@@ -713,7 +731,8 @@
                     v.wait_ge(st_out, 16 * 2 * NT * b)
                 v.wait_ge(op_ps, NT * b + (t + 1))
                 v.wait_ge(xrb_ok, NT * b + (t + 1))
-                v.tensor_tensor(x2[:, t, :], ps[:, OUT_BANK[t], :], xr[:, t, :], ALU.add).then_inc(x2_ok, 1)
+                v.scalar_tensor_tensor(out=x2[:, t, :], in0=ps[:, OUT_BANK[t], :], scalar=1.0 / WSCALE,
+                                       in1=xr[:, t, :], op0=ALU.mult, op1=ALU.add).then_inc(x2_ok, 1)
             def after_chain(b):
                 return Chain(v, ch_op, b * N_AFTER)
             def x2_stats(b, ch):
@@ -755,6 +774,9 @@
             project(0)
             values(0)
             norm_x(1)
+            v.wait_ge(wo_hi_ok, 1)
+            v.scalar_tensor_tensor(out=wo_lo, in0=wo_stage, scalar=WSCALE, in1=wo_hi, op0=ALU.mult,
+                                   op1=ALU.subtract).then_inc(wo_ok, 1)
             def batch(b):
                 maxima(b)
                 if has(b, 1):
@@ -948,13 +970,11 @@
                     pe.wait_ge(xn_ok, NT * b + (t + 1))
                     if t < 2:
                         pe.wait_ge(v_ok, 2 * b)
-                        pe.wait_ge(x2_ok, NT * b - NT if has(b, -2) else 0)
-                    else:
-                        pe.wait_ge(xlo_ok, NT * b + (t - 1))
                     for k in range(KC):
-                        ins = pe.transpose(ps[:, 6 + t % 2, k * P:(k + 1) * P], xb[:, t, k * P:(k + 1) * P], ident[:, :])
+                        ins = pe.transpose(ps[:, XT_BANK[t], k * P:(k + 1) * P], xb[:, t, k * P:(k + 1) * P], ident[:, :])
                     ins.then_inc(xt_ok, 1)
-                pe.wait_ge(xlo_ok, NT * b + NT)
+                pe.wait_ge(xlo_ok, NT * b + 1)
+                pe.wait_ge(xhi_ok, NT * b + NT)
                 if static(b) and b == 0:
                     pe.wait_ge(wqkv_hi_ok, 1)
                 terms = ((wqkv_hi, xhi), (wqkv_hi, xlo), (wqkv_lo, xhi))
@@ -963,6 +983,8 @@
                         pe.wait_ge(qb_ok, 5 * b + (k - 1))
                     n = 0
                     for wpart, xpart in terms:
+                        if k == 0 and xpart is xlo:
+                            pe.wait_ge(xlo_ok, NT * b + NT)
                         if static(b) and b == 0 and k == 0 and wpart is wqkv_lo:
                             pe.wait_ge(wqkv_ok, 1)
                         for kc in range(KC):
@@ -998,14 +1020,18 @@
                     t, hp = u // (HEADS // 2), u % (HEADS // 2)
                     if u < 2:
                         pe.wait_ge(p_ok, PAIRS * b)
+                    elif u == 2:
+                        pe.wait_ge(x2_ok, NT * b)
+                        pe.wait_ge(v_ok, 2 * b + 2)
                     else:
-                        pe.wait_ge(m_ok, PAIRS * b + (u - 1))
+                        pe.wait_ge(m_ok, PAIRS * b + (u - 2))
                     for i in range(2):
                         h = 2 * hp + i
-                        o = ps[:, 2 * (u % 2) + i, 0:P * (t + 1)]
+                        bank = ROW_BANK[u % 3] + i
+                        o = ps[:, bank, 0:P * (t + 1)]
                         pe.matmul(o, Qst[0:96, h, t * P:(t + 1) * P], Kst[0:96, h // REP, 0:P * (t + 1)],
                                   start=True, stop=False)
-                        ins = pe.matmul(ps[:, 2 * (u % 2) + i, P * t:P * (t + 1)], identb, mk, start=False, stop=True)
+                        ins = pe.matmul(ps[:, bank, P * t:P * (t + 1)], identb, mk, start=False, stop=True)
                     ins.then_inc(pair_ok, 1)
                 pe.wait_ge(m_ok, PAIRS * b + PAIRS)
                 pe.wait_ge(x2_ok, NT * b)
---*---
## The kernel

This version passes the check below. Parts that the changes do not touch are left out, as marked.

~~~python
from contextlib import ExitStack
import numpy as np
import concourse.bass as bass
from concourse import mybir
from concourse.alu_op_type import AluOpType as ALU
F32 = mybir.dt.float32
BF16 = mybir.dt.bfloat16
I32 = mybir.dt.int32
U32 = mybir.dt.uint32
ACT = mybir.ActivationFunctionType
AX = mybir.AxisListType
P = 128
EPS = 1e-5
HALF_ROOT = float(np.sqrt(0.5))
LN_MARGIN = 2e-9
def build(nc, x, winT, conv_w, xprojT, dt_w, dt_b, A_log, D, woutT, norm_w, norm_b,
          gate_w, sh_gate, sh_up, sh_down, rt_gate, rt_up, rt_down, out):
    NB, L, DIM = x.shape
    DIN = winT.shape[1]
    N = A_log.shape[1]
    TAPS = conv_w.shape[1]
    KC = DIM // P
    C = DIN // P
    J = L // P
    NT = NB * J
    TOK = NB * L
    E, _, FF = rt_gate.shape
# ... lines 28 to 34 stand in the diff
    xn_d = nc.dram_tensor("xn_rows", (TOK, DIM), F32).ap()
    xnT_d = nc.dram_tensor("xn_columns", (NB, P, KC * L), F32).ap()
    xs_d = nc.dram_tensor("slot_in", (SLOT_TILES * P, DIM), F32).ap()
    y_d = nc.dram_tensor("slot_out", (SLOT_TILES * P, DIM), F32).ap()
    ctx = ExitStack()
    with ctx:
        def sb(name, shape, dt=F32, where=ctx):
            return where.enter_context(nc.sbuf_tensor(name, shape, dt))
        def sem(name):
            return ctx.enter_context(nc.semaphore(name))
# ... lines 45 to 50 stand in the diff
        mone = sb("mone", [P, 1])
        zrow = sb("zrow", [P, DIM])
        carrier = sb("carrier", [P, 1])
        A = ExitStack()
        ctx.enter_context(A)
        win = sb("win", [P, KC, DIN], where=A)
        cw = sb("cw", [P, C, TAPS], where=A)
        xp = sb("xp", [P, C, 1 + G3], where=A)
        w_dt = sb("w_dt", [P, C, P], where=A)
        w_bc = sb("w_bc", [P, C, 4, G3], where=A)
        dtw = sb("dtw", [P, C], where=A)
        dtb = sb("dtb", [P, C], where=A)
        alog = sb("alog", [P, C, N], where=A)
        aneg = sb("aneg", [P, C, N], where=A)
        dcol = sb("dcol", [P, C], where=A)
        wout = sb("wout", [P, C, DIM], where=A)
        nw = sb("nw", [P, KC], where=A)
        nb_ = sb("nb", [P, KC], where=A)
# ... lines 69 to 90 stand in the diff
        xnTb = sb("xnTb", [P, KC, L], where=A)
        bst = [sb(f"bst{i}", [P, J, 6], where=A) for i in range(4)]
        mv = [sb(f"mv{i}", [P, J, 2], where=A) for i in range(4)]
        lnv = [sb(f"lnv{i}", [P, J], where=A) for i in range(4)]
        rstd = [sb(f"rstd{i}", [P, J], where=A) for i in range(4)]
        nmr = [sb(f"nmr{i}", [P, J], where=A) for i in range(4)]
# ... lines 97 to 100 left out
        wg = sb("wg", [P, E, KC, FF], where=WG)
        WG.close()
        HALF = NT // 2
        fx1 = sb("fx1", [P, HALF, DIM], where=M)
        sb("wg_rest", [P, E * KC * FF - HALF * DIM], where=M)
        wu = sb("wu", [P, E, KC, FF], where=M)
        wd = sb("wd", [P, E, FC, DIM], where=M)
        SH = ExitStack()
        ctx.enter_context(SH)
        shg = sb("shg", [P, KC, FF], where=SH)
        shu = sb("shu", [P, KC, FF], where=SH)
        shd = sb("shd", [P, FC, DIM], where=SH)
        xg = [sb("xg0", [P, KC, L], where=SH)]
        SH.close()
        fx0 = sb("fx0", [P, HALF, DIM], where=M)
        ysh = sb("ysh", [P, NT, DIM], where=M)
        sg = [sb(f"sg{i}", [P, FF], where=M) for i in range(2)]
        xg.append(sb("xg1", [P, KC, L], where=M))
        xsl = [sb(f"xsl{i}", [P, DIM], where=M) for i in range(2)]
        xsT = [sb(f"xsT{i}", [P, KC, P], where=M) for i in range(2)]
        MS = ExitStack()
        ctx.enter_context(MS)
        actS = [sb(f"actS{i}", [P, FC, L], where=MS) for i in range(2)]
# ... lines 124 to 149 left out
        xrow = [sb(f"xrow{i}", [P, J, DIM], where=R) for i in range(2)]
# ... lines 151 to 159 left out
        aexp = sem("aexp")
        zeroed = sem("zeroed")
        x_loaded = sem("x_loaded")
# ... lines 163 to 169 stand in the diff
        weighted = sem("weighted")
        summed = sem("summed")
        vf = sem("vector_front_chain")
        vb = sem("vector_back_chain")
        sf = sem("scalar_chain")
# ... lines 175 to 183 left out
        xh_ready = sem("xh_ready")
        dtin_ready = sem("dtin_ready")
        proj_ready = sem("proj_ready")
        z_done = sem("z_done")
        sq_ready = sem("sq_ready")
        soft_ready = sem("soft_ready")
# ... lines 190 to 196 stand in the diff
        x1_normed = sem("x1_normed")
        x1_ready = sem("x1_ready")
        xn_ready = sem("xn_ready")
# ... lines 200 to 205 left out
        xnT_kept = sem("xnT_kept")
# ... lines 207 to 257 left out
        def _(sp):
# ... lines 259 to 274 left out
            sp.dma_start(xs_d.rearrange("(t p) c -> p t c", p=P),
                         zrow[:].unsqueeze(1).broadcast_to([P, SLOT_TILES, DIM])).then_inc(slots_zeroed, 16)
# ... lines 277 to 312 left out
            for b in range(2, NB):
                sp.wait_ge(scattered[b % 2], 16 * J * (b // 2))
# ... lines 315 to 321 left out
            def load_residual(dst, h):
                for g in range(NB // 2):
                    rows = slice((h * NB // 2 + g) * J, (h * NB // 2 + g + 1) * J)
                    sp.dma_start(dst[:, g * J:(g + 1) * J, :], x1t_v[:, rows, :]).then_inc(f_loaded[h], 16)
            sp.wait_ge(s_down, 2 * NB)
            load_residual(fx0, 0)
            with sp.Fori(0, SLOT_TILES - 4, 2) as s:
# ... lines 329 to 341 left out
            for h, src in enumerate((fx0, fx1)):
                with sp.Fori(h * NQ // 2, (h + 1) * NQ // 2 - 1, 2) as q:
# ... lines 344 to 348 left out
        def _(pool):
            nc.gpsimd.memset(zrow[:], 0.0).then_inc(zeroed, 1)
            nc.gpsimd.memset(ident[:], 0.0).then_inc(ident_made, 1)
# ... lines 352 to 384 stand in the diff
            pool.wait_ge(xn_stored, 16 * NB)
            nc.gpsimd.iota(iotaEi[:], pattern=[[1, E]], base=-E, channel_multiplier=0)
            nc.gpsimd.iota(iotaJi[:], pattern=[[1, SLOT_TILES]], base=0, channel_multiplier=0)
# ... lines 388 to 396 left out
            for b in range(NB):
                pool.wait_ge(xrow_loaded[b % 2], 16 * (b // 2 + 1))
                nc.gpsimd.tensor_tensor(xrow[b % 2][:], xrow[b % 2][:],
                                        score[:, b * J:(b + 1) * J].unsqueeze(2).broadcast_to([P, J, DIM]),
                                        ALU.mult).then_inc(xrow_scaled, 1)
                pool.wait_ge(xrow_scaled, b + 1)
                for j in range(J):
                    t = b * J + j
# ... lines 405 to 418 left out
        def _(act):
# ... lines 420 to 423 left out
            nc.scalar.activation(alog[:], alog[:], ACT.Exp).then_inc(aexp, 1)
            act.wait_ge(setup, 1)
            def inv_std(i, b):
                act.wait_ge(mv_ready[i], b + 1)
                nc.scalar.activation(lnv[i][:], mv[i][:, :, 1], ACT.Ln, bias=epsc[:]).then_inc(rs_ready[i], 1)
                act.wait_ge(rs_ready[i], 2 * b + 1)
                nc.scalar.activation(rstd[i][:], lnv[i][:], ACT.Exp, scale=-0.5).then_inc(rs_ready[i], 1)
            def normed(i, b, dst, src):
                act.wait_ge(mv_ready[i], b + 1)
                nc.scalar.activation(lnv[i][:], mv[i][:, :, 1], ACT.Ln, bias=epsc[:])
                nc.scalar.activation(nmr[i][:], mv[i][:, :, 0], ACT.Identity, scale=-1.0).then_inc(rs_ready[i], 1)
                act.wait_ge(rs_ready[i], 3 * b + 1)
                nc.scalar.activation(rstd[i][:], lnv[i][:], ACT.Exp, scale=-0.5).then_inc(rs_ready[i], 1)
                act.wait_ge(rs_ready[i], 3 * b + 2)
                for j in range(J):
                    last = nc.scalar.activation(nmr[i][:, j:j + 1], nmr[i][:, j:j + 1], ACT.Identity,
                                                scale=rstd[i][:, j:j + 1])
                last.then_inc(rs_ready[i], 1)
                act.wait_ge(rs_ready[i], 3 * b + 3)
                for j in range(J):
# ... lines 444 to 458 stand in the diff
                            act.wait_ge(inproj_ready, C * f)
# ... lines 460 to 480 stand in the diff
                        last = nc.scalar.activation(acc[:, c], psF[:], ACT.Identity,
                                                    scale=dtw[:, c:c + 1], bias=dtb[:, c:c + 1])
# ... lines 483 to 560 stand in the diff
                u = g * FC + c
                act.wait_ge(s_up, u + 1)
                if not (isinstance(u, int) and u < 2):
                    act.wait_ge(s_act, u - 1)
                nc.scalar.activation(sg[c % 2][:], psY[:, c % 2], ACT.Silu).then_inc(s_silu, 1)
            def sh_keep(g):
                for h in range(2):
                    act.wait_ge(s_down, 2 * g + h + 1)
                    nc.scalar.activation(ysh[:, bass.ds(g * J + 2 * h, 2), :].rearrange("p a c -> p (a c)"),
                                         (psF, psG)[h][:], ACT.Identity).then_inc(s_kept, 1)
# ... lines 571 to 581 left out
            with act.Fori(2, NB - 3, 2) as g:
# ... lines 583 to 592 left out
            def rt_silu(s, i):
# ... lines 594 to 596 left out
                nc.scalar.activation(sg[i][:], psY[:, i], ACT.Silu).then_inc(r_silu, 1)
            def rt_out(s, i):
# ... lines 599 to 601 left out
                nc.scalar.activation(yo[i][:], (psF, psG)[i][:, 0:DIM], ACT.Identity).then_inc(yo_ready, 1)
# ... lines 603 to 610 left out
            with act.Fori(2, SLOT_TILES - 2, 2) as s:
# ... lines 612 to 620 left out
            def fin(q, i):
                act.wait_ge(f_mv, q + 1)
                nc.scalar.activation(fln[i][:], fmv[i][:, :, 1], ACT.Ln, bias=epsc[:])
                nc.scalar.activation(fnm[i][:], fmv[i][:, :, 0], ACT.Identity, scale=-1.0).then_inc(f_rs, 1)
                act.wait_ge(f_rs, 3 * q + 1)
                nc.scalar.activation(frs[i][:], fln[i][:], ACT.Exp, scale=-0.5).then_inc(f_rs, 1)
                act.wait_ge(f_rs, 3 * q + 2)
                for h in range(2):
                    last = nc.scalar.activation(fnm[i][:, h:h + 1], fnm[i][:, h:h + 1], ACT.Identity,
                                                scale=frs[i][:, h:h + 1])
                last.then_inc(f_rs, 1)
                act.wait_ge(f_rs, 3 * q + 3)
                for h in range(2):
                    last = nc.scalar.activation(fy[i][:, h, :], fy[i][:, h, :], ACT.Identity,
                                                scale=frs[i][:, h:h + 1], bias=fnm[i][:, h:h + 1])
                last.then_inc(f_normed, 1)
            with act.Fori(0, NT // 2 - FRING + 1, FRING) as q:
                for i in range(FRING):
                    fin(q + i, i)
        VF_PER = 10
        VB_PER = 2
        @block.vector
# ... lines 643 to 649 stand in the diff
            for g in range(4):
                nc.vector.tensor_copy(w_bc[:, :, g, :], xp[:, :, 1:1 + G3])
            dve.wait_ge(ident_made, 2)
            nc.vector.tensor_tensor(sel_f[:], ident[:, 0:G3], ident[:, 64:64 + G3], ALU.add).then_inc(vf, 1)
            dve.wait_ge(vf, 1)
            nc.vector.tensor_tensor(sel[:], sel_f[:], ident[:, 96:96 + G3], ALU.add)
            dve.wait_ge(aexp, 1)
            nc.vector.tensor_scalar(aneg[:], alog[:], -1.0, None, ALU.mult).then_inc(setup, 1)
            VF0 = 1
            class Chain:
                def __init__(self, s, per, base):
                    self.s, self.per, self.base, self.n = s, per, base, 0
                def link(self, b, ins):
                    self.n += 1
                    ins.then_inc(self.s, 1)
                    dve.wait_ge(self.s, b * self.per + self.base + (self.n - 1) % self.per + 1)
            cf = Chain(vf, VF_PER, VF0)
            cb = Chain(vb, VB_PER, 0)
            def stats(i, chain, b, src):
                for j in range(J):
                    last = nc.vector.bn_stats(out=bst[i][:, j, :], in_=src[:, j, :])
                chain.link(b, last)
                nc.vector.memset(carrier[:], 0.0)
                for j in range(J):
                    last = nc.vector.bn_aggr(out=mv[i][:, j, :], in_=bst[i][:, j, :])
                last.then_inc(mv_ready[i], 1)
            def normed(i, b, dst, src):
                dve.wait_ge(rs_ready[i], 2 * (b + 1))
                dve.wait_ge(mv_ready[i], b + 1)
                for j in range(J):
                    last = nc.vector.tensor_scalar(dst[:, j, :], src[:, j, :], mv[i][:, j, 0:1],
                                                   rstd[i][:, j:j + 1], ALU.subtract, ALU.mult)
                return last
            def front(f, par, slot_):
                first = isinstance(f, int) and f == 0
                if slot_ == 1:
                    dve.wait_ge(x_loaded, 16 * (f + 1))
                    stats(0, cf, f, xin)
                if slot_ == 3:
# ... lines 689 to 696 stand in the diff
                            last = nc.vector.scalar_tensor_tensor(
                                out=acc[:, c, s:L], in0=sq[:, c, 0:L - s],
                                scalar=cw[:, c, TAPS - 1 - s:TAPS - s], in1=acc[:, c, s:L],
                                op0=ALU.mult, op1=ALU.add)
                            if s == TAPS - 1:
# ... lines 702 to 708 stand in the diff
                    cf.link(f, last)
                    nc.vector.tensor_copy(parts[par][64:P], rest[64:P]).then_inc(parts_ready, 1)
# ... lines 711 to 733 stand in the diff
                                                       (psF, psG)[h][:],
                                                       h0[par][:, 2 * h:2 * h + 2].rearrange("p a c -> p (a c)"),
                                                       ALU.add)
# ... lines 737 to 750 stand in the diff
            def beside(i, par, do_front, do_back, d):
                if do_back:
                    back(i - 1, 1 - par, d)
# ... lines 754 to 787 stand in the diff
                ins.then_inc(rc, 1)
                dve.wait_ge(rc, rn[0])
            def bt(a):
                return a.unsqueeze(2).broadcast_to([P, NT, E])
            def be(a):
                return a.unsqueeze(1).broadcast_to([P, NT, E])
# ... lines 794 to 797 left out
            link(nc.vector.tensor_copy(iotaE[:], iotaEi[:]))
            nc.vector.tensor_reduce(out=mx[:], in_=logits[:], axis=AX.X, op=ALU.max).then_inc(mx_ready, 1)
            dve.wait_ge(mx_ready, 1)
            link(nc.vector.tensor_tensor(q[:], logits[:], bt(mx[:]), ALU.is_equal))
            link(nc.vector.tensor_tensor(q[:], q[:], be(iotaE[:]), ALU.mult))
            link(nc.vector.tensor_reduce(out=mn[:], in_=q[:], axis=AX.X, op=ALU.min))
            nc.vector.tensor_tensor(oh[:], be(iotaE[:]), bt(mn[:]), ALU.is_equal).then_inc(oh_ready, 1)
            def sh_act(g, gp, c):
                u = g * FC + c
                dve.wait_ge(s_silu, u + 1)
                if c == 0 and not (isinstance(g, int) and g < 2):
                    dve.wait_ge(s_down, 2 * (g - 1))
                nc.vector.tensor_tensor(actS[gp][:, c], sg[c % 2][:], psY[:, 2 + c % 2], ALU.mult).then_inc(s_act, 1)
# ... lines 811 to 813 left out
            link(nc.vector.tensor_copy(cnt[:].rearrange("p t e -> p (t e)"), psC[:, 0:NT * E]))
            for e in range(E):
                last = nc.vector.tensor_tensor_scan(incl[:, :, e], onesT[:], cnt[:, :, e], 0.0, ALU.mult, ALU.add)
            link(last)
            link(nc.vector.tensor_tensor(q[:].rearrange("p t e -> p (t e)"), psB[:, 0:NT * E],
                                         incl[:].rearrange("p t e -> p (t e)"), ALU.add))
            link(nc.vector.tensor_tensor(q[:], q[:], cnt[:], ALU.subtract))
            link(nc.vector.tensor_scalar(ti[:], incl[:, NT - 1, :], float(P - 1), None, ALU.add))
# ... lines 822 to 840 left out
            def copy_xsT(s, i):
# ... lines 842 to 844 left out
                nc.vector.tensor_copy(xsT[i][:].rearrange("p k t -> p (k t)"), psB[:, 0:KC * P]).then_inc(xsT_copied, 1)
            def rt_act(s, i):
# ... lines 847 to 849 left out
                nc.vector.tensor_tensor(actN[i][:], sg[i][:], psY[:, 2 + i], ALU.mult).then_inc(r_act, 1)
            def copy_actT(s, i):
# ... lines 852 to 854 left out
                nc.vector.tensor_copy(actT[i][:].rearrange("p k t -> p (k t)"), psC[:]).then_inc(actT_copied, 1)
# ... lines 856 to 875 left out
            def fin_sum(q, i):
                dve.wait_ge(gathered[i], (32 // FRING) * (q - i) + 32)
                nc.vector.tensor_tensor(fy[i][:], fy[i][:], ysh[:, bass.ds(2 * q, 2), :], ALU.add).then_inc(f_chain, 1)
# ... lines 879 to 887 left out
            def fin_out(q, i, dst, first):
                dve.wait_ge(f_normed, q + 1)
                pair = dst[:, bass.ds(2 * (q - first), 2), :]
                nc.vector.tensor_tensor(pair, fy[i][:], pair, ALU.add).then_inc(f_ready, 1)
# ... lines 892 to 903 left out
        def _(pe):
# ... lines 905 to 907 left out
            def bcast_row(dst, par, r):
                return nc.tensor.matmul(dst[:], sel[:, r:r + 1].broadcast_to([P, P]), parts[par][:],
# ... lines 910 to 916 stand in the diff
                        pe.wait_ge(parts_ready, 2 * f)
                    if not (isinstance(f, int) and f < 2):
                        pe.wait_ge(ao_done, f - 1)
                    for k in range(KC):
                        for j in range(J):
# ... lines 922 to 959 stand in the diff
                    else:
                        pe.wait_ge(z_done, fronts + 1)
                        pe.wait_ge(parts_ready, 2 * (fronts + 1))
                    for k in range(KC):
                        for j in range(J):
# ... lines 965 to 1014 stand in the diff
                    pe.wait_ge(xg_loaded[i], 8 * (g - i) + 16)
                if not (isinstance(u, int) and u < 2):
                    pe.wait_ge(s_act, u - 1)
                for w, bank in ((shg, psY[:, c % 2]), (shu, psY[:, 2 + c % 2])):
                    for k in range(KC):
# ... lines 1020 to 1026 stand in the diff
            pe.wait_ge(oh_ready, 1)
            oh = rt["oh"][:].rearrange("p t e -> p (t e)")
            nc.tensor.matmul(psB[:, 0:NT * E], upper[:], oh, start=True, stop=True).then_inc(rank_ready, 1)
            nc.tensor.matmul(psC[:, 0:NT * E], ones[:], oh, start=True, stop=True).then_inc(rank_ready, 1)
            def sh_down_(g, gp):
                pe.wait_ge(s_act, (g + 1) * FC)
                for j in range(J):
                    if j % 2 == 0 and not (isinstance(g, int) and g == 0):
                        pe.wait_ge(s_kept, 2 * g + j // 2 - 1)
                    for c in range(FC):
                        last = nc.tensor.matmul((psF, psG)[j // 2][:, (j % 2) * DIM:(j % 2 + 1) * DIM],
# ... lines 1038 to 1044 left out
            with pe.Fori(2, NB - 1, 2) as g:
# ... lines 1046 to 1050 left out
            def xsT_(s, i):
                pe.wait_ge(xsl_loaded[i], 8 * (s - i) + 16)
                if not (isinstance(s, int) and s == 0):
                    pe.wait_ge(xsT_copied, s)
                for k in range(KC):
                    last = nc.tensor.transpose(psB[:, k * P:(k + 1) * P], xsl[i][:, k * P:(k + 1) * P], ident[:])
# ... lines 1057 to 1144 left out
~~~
---*---
**How to complete this task**
Your answer should consist only of the lines above between the line holding "-713,7 +731,8 @@" and the line holding "pe.wait_ge(v_ok, 2 * b)", inclusive, each transcribed exactly.

**Task answer**
@@ -713,7 +731,8 @@
                     v.wait_ge(st_out, 16 * 2 * NT * b)
                 v.wait_ge(op_ps, NT * b + (t + 1))
                 v.wait_ge(xrb_ok, NT * b + (t + 1))
-                v.tensor_tensor(x2[:, t, :], ps[:, OUT_BANK[t], :], xr[:, t, :], ALU.add).then_inc(x2_ok, 1)
+                v.scalar_tensor_tensor(out=x2[:, t, :], in0=ps[:, OUT_BANK[t], :], scalar=1.0 / WSCALE,
+                                       in1=xr[:, t, :], op0=ALU.mult, op1=ALU.add).then_inc(x2_ok, 1)
             def after_chain(b):
                 return Chain(v, ch_op, b * N_AFTER)
             def x2_stats(b, ch):
@@ -755,6 +774,9 @@
             project(0)
             values(0)
             norm_x(1)
+            v.wait_ge(wo_hi_ok, 1)
+            v.scalar_tensor_tensor(out=wo_lo, in0=wo_stage, scalar=WSCALE, in1=wo_hi, op0=ALU.mult,
+                                   op1=ALU.subtract).then_inc(wo_ok, 1)
             def batch(b):
                 maxima(b)
                 if has(b, 1):
@@ -948,13 +970,11 @@
                     pe.wait_ge(xn_ok, NT * b + (t + 1))
                     if t < 2:
                         pe.wait_ge(v_ok, 2 * b)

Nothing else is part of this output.